» **GIVEN ENTRIES**:
==========
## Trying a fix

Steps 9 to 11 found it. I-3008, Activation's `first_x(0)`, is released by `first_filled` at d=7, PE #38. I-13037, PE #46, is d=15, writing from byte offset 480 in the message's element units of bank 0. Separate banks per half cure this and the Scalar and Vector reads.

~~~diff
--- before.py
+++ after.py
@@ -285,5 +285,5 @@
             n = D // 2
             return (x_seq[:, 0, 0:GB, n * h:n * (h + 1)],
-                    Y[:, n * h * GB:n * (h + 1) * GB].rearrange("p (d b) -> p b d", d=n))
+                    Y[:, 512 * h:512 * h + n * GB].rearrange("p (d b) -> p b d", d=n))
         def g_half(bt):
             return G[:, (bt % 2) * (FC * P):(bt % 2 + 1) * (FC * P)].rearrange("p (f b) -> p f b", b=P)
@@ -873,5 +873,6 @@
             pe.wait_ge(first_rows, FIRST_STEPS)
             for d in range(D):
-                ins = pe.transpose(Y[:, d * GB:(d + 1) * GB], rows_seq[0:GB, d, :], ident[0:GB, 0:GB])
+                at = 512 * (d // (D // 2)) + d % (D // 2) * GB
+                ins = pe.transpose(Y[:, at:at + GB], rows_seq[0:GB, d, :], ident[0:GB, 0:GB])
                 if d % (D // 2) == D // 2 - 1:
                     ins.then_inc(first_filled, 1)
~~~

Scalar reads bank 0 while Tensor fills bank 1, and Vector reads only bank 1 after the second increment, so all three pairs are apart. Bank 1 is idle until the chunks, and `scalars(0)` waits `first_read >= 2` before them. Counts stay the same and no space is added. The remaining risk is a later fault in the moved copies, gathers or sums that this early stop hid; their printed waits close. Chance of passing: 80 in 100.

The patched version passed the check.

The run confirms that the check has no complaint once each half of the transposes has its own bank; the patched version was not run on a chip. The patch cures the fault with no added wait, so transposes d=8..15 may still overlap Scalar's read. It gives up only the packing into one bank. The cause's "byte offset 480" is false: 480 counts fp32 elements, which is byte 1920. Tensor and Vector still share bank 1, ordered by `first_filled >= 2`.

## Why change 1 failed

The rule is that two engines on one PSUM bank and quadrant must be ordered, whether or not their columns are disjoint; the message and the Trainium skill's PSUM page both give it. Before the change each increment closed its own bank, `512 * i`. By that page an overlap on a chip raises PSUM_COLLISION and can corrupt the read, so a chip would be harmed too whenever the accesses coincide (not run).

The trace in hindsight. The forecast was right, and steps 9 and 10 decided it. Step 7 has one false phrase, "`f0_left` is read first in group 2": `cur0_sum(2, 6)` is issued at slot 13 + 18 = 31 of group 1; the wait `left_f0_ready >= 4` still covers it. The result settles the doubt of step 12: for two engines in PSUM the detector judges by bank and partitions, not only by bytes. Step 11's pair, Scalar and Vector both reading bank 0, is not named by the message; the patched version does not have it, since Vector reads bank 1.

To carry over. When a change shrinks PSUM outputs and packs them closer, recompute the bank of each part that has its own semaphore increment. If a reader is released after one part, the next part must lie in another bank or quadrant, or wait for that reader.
==========
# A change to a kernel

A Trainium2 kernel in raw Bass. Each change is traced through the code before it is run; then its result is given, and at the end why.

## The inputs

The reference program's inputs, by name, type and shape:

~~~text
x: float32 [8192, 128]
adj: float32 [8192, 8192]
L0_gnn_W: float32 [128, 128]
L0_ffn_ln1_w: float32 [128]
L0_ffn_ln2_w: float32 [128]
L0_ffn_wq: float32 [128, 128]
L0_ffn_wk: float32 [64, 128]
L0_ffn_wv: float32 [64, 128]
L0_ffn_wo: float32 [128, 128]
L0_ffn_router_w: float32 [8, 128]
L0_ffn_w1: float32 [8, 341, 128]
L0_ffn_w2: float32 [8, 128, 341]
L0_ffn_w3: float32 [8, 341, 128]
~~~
==========
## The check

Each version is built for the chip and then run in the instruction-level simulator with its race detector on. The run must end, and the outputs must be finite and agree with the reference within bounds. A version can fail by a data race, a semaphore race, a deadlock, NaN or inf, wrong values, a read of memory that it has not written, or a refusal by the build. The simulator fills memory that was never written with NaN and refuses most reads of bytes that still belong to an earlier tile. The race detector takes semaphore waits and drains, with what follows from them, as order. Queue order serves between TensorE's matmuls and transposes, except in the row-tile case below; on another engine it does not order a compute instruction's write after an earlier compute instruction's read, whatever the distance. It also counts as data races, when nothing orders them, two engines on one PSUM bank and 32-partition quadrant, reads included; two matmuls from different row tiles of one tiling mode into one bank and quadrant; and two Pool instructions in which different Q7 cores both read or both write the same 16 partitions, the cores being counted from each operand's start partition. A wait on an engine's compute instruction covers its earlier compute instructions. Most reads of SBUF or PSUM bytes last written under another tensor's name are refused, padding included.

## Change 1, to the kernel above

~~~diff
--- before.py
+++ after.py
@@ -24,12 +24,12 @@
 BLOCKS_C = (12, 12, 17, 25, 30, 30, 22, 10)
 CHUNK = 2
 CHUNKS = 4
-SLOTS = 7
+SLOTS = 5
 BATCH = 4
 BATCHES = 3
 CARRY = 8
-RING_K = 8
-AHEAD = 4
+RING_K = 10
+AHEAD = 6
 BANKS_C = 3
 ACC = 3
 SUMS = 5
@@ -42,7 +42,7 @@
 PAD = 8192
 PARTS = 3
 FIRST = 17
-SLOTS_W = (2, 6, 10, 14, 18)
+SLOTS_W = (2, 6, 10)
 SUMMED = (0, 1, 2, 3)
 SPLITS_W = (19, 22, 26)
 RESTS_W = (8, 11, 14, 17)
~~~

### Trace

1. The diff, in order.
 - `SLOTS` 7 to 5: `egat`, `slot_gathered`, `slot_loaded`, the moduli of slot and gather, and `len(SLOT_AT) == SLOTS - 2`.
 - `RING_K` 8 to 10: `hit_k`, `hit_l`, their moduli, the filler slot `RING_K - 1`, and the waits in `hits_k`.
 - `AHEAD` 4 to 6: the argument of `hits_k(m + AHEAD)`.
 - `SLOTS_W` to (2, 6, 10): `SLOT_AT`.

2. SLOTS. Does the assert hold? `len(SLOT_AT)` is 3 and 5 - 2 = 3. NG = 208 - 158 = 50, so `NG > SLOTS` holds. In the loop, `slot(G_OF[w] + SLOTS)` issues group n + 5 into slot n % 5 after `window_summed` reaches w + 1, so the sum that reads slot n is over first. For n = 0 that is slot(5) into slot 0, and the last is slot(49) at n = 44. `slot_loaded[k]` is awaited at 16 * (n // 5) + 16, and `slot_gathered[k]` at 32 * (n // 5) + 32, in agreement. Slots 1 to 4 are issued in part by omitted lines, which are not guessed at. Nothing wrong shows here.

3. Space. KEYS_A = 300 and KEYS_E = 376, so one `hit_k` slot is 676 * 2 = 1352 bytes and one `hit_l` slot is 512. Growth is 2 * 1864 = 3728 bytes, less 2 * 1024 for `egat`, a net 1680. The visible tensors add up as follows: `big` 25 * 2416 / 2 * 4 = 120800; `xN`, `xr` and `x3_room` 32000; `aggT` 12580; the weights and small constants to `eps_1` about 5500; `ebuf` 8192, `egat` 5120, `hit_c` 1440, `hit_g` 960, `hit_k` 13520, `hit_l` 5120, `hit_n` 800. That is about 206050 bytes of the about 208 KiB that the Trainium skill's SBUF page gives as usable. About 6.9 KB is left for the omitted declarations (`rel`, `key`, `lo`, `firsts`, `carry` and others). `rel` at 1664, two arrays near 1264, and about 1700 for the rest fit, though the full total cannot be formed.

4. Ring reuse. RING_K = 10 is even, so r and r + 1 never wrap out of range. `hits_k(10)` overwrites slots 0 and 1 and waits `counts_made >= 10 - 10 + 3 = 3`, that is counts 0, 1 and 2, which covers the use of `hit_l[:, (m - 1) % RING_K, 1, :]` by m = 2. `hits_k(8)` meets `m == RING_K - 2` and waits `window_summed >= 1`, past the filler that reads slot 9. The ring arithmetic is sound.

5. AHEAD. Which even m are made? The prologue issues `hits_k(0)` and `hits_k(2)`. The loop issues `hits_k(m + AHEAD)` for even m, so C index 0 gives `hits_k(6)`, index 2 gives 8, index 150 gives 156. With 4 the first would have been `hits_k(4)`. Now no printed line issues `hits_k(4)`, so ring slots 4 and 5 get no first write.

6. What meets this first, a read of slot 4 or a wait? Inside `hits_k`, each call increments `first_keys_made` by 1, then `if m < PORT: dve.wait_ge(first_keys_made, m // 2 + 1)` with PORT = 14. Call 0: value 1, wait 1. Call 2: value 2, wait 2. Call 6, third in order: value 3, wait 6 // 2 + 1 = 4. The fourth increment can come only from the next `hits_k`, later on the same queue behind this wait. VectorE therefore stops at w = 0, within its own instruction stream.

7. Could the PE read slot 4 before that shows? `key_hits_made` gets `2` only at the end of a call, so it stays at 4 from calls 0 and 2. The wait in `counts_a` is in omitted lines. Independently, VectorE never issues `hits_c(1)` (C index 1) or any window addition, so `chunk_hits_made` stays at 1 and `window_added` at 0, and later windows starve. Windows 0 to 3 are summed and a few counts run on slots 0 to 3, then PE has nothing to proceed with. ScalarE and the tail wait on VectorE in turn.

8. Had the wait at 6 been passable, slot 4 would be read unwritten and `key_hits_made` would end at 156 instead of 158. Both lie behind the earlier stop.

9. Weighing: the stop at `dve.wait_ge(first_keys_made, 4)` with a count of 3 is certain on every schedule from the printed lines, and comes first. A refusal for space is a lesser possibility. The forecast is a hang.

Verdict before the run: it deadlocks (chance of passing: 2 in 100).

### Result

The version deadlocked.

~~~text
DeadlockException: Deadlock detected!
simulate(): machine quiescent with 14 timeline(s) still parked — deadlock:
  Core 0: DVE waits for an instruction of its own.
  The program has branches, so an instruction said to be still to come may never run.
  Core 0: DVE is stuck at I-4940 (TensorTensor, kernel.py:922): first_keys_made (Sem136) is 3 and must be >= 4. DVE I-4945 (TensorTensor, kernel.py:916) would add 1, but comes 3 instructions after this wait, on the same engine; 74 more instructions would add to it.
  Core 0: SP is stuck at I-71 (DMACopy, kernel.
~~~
==========
» **YOUR OBJECTIVE**:
Only a number is expected here: the count of lines in the records above that include the word "group".

» **TASK RESULT**:
2